Di antara jalur yang disebutkan di atas, antara Nrf2 dan NF-𝜅B sangat penting baik secara

fisiologis dan secara farmakologis [41]. Aktivasi jalur Nrf2 diketahui menghambat aktivasi

NF-𝜅B melalui pengurangan ROS aktivasi IKK yang dimediasi dan dengan menghambat
degradasi dari I𝜅B. Aktivasi lebih lanjut dari NF-𝜅B bersaing dengan Nrf2 untuk mengikat

elemen respon antioksidan (ARE), baik langsung atau tidak langsung melalui perekrutan

histone deacetylase 3 (HDAC3) ke wilayah ARE (diwakili pada Gambar 2) [54]. Interaksi

antara dua jalur ini mempertahankan homeostasis seluler. Namun, penyakit yang

berhubungan dengan generasi stres oksidatif yang berlebihan dapat menyebabkan

ketidakseimbangan dalam Sumbu Nrf2-NF-𝜅B dan dengan demikian menghasilkan

konsekuensi yang merusak [41].

Ada banyak bukti ilmiah yang mendukung keterlibatan jalur inflamasi di saraf perifer

langsung kerusakan dan peradangan saraf. Namun, tubuh yang tumbuh menunjukkan bahwa

sel-sel neuroglial bertindak sebagai penghubung hubungan antara stres oksidatif dan

peradangan saraf [55]. Menurut teori ini, kerusakan oksidatif pada glia menghasilkan sitokin

proinflamasi yang berlebihan, yang pada giliran reseptor membran sel saraf dan dengan

demikian mengaktifkan jalur inflamasi, menyebabkan peradangan saraf [56].

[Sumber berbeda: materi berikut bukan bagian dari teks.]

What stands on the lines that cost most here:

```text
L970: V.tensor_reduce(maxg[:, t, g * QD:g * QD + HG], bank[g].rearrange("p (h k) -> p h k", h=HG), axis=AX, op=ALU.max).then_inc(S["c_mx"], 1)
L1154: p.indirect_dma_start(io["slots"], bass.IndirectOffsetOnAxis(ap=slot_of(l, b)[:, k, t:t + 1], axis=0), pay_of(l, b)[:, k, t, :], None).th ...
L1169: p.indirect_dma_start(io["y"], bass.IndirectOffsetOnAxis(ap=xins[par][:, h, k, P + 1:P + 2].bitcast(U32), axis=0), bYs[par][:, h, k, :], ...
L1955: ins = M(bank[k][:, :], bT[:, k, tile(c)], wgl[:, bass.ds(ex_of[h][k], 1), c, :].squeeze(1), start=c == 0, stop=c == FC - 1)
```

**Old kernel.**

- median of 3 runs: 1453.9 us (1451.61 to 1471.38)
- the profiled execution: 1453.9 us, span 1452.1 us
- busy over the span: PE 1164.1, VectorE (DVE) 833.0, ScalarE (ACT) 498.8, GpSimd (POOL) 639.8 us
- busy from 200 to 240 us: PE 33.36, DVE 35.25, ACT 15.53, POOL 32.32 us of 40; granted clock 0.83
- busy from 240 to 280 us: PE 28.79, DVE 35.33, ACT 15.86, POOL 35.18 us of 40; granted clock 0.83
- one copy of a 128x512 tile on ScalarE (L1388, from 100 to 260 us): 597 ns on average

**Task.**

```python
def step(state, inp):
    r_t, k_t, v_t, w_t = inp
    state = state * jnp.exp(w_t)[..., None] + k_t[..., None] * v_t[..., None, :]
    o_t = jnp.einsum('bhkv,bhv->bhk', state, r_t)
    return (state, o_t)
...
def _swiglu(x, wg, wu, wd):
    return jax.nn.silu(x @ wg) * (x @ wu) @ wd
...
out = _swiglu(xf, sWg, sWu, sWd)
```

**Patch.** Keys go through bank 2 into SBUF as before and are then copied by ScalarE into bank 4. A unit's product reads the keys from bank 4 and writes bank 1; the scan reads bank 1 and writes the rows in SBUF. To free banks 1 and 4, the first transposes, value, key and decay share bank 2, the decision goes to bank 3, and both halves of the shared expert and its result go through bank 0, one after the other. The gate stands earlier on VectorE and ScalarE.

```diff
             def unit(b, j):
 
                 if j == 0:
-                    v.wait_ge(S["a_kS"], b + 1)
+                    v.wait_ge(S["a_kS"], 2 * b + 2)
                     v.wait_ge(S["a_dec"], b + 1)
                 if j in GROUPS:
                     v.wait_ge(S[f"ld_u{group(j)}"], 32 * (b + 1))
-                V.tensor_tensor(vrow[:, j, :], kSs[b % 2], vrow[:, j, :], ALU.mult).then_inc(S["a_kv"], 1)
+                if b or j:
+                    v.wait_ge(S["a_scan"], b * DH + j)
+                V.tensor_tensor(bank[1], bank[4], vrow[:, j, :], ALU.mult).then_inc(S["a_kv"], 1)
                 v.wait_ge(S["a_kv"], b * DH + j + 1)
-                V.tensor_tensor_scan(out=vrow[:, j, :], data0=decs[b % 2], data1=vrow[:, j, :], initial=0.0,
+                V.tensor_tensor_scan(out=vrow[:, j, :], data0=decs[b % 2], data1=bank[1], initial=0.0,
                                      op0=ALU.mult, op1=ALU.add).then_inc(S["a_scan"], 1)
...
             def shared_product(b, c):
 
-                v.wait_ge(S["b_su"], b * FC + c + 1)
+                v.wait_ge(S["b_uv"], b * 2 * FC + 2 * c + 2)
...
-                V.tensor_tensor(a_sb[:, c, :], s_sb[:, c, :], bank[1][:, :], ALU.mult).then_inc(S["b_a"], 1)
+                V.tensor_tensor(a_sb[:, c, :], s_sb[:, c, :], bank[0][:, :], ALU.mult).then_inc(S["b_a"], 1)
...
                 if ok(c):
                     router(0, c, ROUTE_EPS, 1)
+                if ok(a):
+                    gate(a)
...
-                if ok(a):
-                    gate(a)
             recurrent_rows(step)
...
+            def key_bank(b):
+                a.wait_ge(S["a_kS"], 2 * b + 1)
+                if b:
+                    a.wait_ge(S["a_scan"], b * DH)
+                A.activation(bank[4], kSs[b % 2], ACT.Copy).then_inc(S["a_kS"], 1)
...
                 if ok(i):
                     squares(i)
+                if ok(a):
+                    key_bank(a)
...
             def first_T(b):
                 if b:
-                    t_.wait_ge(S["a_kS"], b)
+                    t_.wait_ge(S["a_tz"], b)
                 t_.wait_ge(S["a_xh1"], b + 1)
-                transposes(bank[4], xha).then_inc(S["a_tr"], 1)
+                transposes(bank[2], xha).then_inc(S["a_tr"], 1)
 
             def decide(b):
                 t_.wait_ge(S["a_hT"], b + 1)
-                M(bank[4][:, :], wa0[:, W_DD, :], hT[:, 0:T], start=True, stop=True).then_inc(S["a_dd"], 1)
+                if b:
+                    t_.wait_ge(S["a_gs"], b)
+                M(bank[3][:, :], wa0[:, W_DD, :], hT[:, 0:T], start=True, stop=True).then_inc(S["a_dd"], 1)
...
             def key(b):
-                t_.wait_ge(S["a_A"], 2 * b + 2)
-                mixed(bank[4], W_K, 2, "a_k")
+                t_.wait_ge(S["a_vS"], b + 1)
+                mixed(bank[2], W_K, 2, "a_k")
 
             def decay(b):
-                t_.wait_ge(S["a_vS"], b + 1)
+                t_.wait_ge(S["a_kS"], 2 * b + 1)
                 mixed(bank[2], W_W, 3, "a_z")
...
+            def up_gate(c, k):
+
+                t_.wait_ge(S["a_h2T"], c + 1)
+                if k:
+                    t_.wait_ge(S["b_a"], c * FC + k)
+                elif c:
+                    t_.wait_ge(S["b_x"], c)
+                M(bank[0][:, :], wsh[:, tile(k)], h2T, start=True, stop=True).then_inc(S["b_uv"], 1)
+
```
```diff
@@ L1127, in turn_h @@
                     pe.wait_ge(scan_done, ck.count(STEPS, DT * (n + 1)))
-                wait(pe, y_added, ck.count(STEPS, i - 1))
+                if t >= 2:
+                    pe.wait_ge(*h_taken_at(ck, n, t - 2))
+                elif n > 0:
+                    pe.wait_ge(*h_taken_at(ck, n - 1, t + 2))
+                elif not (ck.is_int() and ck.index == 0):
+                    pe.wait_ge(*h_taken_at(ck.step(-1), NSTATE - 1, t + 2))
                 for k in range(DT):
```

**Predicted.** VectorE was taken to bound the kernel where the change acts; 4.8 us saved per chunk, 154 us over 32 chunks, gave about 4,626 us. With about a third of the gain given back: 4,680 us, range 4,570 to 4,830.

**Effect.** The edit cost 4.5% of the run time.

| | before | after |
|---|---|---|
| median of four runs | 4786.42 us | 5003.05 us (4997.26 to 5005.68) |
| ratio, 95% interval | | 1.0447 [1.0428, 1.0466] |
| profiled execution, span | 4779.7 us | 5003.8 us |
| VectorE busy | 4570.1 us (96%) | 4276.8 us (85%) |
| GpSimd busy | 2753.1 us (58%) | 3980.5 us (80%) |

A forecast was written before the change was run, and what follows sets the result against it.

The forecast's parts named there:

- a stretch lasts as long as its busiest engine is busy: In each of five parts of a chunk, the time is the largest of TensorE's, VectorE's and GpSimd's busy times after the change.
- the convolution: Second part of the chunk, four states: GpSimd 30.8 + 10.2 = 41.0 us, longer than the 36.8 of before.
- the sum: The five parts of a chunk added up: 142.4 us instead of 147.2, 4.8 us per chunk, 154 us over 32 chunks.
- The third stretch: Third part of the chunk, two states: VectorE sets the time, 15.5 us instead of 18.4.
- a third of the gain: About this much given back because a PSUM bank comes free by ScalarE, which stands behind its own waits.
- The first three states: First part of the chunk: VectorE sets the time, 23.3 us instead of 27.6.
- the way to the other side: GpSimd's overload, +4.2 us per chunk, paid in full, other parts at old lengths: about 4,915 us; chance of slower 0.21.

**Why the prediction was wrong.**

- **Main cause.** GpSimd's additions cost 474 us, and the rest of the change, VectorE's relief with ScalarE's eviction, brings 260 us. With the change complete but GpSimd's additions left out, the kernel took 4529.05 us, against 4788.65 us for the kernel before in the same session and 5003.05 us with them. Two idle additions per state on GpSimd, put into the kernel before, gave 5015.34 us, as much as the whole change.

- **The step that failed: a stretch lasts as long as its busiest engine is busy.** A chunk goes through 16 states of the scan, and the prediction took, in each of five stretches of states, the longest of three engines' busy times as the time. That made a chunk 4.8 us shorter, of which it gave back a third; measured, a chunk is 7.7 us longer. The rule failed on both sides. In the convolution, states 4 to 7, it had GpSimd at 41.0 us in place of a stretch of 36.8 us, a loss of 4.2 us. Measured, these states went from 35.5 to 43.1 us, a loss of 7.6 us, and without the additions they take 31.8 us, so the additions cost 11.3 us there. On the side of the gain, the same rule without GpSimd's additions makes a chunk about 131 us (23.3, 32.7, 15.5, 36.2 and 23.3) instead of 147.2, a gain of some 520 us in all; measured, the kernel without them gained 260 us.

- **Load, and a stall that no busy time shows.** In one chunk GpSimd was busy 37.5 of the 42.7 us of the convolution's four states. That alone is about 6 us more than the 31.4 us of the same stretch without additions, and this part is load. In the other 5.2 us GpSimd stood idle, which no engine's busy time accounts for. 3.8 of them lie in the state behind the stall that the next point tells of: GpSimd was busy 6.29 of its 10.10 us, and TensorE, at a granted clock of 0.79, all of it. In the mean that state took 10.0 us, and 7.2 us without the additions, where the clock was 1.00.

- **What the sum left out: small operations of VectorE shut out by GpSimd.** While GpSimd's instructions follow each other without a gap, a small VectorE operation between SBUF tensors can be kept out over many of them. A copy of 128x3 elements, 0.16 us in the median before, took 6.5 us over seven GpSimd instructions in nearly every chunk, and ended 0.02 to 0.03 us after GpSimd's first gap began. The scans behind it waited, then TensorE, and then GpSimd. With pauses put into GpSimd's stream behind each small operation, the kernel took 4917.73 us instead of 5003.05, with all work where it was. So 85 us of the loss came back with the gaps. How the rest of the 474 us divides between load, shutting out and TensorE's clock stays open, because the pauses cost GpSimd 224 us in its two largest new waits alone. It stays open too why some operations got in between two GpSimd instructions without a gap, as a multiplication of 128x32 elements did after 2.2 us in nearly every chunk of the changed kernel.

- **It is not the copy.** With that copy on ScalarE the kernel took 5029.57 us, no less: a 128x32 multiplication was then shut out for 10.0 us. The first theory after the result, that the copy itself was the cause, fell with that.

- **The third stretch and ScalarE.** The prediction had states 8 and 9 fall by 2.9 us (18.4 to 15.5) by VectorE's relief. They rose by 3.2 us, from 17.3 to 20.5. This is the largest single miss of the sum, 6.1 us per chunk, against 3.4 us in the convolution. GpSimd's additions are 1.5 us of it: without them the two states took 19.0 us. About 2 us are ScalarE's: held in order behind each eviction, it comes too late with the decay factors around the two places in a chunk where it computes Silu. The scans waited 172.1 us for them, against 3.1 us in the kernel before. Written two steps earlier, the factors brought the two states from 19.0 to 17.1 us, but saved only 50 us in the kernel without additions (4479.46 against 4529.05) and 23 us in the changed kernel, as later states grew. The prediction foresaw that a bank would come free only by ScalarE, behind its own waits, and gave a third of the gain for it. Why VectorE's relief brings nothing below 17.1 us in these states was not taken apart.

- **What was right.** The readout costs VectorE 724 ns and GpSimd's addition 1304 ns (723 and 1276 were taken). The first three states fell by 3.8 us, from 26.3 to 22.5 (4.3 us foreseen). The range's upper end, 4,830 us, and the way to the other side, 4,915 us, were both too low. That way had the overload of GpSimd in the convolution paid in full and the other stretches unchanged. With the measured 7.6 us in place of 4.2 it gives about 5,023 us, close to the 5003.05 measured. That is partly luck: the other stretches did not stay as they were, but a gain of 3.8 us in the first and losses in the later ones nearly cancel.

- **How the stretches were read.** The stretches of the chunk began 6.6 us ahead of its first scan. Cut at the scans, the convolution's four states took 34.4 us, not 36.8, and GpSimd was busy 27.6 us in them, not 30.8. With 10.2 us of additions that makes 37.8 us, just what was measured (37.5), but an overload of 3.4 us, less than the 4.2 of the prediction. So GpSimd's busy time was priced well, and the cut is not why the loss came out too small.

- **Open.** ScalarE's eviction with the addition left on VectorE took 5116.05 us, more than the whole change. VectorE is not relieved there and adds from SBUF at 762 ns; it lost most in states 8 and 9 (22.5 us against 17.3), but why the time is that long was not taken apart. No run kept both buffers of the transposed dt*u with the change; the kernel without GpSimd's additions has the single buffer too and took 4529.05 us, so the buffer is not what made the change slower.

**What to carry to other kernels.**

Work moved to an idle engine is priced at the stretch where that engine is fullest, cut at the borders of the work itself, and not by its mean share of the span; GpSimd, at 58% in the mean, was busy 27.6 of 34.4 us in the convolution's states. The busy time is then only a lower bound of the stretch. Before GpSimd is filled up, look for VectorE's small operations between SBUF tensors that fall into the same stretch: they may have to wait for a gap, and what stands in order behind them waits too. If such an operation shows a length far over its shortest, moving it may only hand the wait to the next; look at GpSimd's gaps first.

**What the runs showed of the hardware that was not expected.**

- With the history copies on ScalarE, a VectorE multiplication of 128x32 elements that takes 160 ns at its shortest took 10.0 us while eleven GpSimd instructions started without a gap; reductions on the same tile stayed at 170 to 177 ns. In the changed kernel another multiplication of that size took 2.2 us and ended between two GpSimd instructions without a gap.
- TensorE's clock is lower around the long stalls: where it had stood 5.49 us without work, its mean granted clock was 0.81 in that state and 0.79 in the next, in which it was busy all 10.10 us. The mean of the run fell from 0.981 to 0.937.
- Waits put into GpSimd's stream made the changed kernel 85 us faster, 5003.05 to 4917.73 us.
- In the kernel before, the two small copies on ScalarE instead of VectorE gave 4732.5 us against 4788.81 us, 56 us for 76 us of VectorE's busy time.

Ada juga bukti yang mendukung peran inflamasi vaskular dalam patogenesis neuropati

diabetik. Akumulasi semua bukti ini menunjukkan bahwa peradangan saraf bukan satu-

satunya episode yang mendasari kerusakan saraf perifer tetapi disertai dengan peradangan

dan oksidatif, stres nitrosatif di vasa nervorum dan sel neuroglia.